What needs to be done> Wherever a line in the data holds the word "memset", pull that line out.

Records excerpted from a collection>
- Opening Delimiter -
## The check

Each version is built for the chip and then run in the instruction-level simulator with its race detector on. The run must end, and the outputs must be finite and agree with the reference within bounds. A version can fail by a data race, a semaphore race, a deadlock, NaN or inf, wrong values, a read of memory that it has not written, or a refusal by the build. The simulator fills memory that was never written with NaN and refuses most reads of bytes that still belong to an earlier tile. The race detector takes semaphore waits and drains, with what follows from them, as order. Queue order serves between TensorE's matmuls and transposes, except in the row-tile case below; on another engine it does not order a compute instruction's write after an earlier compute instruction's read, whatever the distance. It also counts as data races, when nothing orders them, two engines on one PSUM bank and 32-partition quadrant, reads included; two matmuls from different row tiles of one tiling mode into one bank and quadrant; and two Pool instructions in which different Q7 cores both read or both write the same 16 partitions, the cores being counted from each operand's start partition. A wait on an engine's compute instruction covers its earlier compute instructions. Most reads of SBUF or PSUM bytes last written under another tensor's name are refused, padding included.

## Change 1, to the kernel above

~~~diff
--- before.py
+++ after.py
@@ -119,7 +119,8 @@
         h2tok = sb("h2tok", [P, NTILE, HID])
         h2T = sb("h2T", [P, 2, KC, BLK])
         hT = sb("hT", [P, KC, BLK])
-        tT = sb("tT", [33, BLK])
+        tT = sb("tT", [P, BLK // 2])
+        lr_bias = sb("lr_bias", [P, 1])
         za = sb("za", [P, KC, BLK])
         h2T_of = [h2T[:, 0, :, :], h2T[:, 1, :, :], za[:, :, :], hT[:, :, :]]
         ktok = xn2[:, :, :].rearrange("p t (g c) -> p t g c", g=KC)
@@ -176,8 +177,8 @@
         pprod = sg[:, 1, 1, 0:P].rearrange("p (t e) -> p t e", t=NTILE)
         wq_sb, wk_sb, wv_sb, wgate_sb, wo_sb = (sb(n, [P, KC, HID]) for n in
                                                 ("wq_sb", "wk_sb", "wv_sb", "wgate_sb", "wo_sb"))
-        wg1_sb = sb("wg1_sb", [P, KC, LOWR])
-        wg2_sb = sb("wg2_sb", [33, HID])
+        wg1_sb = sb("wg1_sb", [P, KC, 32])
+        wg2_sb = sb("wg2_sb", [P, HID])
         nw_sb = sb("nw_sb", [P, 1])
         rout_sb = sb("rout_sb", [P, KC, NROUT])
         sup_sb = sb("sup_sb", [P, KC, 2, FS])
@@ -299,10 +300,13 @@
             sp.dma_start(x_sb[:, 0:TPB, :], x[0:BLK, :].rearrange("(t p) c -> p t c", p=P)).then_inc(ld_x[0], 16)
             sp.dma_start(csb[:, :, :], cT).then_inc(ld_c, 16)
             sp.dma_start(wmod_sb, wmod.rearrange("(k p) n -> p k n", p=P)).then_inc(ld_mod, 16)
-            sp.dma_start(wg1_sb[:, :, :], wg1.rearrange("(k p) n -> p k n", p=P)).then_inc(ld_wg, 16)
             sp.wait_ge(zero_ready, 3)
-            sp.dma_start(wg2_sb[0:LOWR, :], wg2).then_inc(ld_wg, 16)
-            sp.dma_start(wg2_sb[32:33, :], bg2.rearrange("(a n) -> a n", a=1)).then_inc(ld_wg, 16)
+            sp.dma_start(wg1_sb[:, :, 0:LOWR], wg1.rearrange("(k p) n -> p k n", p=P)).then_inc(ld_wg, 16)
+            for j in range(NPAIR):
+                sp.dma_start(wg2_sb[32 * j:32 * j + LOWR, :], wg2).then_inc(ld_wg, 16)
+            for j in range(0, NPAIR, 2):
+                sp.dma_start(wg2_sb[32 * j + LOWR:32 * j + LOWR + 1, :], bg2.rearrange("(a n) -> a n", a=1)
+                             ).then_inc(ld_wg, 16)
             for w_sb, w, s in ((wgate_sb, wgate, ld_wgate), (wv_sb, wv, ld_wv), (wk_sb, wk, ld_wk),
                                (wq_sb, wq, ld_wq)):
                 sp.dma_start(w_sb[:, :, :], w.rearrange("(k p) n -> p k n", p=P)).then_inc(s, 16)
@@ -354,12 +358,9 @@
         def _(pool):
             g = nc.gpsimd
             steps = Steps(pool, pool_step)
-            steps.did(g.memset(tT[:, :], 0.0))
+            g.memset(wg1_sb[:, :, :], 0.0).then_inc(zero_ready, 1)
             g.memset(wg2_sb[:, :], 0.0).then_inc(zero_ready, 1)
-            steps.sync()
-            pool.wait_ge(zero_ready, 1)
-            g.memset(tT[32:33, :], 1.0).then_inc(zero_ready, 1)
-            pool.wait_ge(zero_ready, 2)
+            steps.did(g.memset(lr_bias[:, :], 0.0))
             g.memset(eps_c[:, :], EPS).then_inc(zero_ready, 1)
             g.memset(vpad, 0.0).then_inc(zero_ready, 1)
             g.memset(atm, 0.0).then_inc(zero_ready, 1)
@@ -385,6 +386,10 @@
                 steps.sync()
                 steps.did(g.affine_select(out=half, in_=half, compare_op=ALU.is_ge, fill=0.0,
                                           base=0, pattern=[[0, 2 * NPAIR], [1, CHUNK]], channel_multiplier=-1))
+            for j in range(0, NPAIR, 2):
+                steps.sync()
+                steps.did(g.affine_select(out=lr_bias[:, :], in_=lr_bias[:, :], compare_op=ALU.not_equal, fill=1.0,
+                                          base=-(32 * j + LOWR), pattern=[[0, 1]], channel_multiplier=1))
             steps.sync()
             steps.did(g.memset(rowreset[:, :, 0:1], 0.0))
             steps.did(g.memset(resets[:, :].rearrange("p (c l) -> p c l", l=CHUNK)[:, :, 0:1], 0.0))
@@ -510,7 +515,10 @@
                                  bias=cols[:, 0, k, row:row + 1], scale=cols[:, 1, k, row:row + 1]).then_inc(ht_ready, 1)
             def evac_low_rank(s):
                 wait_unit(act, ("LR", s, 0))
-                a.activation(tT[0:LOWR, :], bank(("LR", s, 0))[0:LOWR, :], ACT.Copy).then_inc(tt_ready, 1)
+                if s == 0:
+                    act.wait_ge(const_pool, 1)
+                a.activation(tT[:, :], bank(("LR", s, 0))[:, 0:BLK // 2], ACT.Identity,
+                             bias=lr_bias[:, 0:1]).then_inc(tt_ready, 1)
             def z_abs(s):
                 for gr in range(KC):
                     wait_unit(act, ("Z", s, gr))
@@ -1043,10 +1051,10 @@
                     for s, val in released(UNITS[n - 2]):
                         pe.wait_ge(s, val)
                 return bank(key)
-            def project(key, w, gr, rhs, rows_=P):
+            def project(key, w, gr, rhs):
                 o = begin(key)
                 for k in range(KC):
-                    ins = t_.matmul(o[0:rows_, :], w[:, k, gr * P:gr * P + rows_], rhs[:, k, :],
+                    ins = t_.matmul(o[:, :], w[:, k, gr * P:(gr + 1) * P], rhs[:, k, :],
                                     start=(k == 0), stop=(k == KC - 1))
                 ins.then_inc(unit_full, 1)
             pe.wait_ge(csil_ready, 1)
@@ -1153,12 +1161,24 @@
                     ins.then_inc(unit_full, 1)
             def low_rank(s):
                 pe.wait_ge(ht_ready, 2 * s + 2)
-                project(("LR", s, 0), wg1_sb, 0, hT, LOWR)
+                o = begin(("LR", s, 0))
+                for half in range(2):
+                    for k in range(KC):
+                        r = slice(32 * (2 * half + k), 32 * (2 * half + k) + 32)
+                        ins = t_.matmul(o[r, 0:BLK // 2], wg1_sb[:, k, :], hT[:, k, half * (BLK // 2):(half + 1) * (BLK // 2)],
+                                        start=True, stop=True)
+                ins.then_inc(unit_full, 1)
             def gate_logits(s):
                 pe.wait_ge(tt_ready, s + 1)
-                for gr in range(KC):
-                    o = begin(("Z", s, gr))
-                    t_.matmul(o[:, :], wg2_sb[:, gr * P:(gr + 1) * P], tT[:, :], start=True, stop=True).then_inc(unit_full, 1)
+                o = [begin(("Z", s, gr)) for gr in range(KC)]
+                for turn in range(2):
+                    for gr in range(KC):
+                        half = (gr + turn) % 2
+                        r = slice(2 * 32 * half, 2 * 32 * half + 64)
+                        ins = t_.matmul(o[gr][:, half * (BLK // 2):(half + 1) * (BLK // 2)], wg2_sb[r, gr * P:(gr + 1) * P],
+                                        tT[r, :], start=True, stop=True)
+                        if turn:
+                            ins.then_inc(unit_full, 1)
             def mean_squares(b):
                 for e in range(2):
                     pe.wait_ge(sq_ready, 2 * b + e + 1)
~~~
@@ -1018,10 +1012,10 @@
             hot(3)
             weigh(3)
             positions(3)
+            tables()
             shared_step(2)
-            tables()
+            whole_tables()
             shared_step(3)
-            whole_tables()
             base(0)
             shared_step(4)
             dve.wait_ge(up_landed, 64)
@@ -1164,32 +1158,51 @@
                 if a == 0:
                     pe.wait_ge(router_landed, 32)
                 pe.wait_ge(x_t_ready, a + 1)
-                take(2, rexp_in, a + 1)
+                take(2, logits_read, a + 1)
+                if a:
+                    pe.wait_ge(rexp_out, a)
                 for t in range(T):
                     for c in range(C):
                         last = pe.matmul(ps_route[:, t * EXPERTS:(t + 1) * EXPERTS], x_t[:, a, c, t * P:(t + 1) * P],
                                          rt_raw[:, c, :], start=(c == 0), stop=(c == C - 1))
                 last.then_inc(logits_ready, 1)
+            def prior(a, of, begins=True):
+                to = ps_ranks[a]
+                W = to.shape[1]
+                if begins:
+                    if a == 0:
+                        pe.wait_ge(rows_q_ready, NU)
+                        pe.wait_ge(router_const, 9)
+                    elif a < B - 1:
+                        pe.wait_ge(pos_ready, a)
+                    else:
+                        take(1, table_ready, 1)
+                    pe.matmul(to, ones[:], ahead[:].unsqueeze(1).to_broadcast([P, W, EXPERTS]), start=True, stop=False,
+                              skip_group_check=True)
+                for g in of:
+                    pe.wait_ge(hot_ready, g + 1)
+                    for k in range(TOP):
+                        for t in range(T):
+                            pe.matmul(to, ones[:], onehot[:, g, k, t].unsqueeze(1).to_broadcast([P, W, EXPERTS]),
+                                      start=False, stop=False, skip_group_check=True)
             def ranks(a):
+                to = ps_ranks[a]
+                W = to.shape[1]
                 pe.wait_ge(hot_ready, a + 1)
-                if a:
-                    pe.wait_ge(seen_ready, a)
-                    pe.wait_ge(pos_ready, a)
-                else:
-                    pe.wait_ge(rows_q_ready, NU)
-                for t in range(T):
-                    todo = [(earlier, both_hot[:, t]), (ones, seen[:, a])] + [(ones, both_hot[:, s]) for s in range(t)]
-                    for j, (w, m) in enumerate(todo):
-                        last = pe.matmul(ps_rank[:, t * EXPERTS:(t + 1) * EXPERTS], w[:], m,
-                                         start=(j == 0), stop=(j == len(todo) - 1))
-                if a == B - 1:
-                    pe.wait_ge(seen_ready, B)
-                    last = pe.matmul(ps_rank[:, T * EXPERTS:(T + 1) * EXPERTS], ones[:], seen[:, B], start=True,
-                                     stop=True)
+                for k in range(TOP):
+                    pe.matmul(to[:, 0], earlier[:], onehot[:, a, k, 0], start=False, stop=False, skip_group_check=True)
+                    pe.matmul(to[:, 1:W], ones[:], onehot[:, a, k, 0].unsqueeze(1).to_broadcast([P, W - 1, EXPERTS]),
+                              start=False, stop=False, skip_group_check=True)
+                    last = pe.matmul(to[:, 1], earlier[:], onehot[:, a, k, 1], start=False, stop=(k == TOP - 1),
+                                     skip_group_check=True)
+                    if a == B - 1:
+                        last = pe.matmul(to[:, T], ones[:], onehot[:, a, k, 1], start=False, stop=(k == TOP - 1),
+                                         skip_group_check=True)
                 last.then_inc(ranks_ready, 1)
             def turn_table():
- Closing Delimiter -
Expected answer>
-            steps.did(g.memset(tT[:, :], 0.0))
+            g.memset(wg1_sb[:, :, :], 0.0).then_inc(zero_ready, 1)
             g.memset(wg2_sb[:, :], 0.0).then_inc(zero_ready, 1)
-            g.memset(tT[32:33, :], 1.0).then_inc(zero_ready, 1)
+            steps.did(g.memset(lr_bias[:, :], 0.0))
             g.memset(eps_c[:, :], EPS).then_inc(zero_ready, 1)
             g.memset(vpad, 0.0).then_inc(zero_ready, 1)
             g.memset(atm, 0.0).then_inc(zero_ready, 1)
             steps.did(g.memset(rowreset[:, :, 0:1], 0.0))
             steps.did(g.memset(resets[:, :].rearrange("p (c l) -> p c l", l=CHUNK)[:, :, 0:1], 0.0))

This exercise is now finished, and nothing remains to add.